Te confieso que quería que murieras.
El odio desgarraba mi corazón como una bestia salvaje.
Sentía que no podría vivir tranquila mientras tú caminaras sobre la tierra.
En las noches, me desvelaba la certeza de que en algún lugar, envuelto en una oscuridad benéfica, tú dormías.
El insomnio era mi verdugo mientras tú descansabas y tal vez soñabas un sueño en el que nunca aparecería yo.
Cuando iba por las calles, tenía miedo de encontrarte. Y sin embargo, mis ojos te buscaban entre la gente. Quizás quería verte una vez más, antes de que mi odio te matara con su fuerza devastadora.
Porque sabía que iba a ser así.
Todos los días, abría el periódico en la página del obituario.
Buscaba en vano tu nombre, mordiéndome los labios hasta hacerlos sangrar.
-¡Aún vive!- pensaba, después de mi inútil búsqueda.
Y el día se me volvía negro, como una noche sin estrellas.
 ¿Cuando tu muerte me devolvería la vida?

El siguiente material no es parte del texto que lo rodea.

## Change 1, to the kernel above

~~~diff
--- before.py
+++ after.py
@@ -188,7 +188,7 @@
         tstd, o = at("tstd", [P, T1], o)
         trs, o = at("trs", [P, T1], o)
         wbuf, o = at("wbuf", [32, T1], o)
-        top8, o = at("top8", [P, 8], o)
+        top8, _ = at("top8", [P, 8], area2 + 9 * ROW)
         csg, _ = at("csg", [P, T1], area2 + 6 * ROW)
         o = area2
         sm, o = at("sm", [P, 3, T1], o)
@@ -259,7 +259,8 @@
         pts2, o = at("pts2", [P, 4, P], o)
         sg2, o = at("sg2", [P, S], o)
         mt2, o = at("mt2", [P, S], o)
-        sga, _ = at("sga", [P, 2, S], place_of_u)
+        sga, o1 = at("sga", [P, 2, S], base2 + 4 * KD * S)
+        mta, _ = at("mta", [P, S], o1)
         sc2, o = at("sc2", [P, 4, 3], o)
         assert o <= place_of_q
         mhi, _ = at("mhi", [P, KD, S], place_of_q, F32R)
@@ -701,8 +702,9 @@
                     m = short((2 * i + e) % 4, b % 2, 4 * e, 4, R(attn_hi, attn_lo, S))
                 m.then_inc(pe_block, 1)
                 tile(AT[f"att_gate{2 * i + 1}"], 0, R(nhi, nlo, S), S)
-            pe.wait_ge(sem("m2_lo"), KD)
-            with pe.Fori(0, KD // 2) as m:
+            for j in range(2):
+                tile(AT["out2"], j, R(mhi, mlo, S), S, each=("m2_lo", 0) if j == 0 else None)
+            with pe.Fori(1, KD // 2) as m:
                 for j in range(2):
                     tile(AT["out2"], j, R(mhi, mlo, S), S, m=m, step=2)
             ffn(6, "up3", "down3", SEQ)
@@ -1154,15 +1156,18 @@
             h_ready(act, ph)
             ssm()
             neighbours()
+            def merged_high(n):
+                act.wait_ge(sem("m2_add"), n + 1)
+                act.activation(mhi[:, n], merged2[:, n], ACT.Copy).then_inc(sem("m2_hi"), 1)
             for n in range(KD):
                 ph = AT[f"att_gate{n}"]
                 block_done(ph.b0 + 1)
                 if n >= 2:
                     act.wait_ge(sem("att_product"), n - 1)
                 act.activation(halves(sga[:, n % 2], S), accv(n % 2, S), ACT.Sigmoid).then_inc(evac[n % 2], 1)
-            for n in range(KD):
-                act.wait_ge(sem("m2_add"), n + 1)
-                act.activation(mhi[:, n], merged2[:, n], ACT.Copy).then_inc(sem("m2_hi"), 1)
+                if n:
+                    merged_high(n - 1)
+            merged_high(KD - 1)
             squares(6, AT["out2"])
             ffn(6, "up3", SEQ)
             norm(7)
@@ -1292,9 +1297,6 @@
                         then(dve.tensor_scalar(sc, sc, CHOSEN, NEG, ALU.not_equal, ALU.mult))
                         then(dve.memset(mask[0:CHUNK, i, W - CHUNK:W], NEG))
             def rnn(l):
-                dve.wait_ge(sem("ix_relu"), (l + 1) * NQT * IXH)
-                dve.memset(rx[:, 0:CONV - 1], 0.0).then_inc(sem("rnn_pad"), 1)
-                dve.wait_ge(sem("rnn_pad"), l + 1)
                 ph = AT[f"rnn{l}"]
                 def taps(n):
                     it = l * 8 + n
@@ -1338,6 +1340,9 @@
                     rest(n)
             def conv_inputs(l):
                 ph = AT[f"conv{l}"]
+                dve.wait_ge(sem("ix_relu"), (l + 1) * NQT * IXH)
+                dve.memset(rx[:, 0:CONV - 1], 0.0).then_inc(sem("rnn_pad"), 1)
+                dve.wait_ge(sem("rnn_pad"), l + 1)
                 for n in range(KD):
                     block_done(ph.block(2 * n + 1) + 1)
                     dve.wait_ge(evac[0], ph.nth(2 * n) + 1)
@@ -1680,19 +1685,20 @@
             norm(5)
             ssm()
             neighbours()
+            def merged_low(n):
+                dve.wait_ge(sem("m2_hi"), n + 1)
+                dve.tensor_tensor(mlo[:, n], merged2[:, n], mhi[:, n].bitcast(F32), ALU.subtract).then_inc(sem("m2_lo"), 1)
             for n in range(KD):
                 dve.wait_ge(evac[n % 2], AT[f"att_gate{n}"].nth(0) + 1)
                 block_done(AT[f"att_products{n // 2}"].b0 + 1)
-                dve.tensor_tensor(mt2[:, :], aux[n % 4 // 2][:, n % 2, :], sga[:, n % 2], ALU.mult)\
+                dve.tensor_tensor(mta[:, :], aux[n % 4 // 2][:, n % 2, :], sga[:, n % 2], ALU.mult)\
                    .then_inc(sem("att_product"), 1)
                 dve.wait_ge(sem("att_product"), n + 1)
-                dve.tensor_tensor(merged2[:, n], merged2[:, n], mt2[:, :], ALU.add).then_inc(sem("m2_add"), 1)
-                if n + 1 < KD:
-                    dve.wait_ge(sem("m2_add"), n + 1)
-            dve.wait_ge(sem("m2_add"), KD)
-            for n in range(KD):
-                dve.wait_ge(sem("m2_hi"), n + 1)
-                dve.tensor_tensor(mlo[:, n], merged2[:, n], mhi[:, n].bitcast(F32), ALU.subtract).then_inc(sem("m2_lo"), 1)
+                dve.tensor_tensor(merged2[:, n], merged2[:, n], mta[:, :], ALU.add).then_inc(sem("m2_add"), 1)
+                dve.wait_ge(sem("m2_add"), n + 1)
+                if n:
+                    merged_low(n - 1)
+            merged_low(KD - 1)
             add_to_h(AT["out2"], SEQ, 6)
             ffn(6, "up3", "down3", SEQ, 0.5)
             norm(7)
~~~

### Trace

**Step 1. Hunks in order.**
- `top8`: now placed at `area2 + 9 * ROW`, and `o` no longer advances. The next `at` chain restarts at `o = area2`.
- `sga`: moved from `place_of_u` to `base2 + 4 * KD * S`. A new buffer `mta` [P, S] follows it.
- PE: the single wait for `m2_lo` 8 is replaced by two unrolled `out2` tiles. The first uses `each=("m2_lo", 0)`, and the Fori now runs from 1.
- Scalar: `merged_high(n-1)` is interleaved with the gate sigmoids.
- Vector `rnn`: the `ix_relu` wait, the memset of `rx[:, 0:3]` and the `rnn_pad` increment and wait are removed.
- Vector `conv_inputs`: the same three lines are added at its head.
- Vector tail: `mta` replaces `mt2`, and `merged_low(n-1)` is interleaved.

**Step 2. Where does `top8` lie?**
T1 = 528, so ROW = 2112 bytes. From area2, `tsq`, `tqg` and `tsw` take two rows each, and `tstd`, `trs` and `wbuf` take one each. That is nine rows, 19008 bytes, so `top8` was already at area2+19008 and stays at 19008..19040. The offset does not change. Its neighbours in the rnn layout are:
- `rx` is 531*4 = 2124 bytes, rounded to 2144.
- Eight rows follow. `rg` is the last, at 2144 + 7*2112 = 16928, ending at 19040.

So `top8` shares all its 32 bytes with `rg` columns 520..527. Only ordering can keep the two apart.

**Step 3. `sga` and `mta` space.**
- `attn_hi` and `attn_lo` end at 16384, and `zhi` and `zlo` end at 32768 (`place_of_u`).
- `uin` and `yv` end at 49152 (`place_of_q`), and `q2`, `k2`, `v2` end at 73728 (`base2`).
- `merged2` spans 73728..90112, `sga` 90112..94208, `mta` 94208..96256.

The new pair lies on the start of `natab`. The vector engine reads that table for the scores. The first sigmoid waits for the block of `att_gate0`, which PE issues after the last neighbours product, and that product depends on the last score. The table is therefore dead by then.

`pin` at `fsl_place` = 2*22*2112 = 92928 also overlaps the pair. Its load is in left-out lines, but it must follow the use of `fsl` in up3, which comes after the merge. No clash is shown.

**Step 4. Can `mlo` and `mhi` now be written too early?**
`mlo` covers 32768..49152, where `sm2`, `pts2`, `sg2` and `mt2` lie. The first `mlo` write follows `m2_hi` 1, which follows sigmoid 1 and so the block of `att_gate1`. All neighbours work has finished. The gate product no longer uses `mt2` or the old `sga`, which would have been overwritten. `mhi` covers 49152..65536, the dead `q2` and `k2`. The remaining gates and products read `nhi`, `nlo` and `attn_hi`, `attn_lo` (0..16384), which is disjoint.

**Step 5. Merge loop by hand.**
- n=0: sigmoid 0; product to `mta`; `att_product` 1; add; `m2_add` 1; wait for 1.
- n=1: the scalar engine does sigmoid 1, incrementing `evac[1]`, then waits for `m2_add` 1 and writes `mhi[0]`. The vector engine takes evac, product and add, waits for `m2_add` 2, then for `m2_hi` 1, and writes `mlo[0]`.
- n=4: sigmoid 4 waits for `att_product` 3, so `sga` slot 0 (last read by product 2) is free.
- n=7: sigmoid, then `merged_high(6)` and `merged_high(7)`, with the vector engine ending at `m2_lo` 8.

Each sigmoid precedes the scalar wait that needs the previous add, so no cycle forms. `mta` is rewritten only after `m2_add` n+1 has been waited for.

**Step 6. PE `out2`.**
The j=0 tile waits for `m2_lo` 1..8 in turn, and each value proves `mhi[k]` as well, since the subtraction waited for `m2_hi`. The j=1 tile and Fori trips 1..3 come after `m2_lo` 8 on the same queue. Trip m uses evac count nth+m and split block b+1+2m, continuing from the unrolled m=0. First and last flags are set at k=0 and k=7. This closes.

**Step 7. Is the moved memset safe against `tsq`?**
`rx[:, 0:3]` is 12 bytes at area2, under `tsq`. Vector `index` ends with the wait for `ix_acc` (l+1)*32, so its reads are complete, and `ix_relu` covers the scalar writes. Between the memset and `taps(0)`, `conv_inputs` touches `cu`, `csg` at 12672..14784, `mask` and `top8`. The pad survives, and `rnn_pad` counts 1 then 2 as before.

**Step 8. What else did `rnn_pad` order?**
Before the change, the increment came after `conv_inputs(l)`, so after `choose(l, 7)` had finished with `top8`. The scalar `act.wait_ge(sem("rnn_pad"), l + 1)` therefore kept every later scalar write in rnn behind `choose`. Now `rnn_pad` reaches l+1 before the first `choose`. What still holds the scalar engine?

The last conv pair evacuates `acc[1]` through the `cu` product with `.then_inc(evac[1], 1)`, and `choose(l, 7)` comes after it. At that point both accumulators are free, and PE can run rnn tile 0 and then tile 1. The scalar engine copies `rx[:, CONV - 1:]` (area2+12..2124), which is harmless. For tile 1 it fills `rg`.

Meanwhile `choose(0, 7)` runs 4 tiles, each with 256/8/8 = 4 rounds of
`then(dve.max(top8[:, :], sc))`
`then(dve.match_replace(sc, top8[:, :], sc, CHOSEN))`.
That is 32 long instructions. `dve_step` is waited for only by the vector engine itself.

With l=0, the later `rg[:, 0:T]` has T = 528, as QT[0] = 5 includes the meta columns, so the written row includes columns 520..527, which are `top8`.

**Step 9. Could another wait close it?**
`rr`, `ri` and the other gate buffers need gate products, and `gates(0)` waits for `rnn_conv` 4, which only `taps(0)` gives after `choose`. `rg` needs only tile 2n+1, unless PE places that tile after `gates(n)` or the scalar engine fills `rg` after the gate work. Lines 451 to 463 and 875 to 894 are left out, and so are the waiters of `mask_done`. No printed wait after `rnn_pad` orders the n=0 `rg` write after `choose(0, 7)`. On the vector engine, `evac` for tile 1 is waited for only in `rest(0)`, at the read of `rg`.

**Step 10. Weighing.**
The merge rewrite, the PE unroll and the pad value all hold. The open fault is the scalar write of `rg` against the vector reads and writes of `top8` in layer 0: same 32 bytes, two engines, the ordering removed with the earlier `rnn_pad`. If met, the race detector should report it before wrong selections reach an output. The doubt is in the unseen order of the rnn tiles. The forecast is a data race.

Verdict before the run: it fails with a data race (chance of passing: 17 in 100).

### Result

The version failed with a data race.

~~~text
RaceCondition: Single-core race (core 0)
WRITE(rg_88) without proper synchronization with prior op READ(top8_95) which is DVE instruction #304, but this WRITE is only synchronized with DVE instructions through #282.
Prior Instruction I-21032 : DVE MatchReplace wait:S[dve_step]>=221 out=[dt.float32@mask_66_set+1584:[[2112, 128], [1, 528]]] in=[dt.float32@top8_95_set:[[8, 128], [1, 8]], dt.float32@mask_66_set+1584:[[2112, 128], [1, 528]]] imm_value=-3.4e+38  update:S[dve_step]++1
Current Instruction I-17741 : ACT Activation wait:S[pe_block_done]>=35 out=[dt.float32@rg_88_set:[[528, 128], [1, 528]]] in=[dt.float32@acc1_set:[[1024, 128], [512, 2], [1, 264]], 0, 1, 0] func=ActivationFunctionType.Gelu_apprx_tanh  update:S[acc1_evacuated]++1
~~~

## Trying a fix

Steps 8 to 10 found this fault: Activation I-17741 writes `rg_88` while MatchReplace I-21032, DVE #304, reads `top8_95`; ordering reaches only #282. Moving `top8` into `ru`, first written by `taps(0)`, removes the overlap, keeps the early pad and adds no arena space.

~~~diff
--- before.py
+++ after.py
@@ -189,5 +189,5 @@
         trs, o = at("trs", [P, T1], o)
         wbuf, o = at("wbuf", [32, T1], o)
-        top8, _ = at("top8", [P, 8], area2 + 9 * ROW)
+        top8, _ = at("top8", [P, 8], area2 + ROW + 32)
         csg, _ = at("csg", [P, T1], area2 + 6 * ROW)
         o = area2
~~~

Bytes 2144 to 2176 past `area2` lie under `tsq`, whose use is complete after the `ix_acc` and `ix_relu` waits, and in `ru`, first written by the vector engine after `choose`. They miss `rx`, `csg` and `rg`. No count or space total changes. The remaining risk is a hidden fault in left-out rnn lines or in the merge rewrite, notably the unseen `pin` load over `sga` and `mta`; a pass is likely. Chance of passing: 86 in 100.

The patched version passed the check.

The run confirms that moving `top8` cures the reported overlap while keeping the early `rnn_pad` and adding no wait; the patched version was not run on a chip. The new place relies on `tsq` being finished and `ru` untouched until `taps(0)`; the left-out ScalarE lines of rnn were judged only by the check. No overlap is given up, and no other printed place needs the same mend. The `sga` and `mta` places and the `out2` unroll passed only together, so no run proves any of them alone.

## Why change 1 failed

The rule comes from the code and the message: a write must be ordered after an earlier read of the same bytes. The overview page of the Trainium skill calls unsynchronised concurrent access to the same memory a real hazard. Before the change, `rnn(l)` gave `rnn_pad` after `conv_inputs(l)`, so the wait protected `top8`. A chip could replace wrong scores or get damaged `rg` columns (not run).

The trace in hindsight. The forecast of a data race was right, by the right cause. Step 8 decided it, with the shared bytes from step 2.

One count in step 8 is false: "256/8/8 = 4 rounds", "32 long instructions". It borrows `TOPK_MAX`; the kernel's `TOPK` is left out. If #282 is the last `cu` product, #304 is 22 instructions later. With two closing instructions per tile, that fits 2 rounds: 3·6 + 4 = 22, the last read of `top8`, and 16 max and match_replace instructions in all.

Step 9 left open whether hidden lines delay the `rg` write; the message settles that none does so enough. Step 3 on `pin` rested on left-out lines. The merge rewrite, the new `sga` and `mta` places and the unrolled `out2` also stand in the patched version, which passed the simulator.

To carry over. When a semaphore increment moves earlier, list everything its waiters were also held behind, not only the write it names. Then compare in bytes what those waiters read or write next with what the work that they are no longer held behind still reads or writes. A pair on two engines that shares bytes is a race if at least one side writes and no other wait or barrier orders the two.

¡Hasta que hoy lo leí, por fin!
¡No podía creerlo! Pensé que mi deseo asesino traicionaba mis ojos.
Pero, no. Allí estaba tu nombre, en la lista de los fallecidos.

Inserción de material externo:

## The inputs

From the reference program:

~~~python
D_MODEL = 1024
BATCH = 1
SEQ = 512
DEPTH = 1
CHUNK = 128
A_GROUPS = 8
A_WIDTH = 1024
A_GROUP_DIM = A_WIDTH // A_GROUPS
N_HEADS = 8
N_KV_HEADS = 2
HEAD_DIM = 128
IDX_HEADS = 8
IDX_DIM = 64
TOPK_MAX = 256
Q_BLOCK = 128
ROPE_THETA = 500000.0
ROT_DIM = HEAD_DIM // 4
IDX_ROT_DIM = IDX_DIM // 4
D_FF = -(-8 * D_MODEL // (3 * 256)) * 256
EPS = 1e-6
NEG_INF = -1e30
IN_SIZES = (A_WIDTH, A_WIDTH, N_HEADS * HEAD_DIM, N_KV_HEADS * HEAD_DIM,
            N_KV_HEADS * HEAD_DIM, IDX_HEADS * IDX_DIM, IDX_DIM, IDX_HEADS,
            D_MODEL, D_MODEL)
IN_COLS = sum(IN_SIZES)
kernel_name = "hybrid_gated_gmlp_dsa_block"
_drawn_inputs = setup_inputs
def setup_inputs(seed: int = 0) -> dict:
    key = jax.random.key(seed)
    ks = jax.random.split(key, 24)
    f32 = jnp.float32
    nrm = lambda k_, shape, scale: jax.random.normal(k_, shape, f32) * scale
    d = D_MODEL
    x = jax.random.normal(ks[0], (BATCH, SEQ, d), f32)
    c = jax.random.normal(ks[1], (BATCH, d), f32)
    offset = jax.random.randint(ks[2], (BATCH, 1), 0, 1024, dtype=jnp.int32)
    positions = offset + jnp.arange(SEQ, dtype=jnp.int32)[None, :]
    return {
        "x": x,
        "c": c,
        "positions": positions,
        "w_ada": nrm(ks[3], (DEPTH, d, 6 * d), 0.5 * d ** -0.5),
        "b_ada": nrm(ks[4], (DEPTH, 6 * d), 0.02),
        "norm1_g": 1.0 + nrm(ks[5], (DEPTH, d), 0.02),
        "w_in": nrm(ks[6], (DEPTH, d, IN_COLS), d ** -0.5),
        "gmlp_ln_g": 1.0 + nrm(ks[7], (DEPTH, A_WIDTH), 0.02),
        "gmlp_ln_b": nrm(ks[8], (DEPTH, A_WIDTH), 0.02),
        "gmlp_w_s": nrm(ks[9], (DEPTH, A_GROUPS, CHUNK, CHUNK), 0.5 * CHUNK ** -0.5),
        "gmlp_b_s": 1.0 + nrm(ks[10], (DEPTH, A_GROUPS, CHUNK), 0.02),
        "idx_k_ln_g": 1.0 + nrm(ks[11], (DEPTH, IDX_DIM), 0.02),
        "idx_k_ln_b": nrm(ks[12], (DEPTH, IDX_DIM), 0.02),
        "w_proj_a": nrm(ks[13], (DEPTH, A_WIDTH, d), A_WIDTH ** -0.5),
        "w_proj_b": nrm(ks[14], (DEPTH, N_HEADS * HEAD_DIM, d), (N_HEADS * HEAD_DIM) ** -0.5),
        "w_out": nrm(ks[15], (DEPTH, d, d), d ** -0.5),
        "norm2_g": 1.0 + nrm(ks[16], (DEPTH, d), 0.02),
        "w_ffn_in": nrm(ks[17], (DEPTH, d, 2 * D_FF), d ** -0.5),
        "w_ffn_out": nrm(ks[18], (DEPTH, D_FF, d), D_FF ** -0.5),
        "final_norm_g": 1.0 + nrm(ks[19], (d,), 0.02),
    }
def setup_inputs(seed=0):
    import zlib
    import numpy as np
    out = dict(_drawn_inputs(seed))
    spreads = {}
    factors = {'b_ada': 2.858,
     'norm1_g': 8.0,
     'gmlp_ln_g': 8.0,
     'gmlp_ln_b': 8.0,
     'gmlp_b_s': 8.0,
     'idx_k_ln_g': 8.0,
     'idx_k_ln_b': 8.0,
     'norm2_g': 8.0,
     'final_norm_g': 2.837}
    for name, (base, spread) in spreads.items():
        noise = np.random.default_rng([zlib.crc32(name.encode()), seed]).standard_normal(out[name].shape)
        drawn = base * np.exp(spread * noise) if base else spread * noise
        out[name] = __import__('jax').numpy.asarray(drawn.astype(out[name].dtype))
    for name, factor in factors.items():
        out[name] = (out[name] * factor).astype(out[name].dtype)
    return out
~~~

Busqué tu obituario, trastornada por una feroz alegría.
"Comunicamos con pesar el prematuro fallecimiento de nuestro amado esposo y padre."
Abajo, el nombre de ella y el de tus hijos. Y la dirección de la iglesia en la que velarían tus restos.

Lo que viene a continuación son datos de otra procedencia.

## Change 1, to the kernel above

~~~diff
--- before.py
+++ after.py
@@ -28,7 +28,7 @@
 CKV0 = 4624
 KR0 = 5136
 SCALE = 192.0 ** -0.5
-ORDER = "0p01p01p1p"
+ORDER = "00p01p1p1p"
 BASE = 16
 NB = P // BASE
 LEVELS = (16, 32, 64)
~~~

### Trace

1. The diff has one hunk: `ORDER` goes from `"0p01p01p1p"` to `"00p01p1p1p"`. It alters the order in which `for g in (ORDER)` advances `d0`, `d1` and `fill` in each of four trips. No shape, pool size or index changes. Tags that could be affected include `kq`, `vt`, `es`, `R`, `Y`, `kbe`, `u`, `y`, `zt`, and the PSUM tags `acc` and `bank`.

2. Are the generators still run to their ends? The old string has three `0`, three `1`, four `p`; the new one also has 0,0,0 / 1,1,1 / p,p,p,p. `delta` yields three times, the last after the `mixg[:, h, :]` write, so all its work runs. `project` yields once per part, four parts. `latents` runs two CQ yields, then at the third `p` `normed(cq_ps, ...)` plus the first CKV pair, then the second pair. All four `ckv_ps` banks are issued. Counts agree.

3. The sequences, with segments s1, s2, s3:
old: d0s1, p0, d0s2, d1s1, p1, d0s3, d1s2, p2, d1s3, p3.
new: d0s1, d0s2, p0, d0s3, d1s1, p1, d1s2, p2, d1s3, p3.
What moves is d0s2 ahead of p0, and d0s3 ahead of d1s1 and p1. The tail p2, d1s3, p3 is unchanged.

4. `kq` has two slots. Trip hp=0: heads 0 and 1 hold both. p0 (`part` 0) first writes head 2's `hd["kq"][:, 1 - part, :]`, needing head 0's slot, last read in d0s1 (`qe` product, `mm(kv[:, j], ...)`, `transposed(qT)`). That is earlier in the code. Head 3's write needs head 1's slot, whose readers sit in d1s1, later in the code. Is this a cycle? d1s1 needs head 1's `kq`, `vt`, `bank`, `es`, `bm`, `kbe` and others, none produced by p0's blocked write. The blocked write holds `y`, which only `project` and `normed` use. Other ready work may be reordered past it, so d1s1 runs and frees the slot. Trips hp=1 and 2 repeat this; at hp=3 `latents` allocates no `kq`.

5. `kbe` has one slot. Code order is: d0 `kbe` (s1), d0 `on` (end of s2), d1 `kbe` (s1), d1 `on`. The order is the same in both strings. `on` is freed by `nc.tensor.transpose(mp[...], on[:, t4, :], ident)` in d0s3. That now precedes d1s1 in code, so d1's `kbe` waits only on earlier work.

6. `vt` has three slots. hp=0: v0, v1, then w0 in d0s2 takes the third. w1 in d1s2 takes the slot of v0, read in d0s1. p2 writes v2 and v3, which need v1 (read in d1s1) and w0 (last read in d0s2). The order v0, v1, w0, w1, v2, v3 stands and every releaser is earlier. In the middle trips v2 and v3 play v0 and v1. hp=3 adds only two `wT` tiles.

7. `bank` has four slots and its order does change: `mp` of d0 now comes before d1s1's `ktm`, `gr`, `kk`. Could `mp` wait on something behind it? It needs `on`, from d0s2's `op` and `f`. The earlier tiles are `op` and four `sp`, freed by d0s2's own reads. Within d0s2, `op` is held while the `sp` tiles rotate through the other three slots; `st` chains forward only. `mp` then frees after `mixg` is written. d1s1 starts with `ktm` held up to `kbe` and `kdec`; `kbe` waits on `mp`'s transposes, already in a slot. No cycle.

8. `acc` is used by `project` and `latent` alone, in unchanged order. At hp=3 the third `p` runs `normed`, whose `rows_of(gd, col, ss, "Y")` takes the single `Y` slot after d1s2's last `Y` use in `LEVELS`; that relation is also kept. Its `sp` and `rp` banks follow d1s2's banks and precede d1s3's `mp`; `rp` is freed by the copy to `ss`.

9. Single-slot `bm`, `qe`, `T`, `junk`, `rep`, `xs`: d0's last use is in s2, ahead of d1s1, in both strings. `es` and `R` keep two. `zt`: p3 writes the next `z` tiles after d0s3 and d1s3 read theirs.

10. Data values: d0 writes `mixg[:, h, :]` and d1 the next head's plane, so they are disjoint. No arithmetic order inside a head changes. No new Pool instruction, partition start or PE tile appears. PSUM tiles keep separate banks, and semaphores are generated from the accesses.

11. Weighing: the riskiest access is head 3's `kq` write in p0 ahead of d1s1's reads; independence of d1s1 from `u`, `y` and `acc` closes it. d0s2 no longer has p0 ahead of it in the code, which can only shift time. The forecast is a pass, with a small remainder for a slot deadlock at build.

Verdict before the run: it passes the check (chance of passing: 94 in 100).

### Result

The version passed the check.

Me vestí de negro y partí.
 ¿Por qué no? Ahora soy tu viuda.
Y nuestro hijito, al que no le permitiste nacer, llora también tu muerte, desde el limbo en el cual lo arrojaste.
-¡No quiero que tengas ese hijo!- me gritaste- Yo ya tengo los míos, nacidos de mi matrimonio.
Hoy los conocí.
Dos niños rubios, sentados muy quietos junto a su madre, en la primera fila de bancos.
¿Por qué los llevarían hasta allá? ¿Qué podían ellos, tan pequeños, entender de la Muerte?
En silencio, me uní al grupo de los dolientes. Nadie reparó en mi presencia.
De a poco, me fui acercando hasta tu ataúd abierto.
Desfallecida, volví a mirarte, después de tanto tiempo.
Tu pelo había encanecido levemente, pero tu rostro seguía siendo tan hermoso y joven como cuando lo  amé.
La última vez que lo vi, lo desfiguraba la furia. Una rabia fría  que lo volvía de piedra o de hielo.
-¡No puedes tenerlo!  ¡No quiero un hijo de la casualidad desgraciada!
Pensé que si te obedecía, podría retenerte. Que desafiarte sería perderte irremediablemente.
Pero, me abandonaste igual.
 Rota y vencida, vacía de mi hijo y de tu amor, que jamás había tenido.
En la iglesia, estuve un rato mirándola a ella, a tu mujer legítima.
Lloraba con la cabeza hundida en el pecho y los ojos cerrados.
"Ahora somos dos"- le dije.
"Al fin y al cabo, siempre hemos sido dos.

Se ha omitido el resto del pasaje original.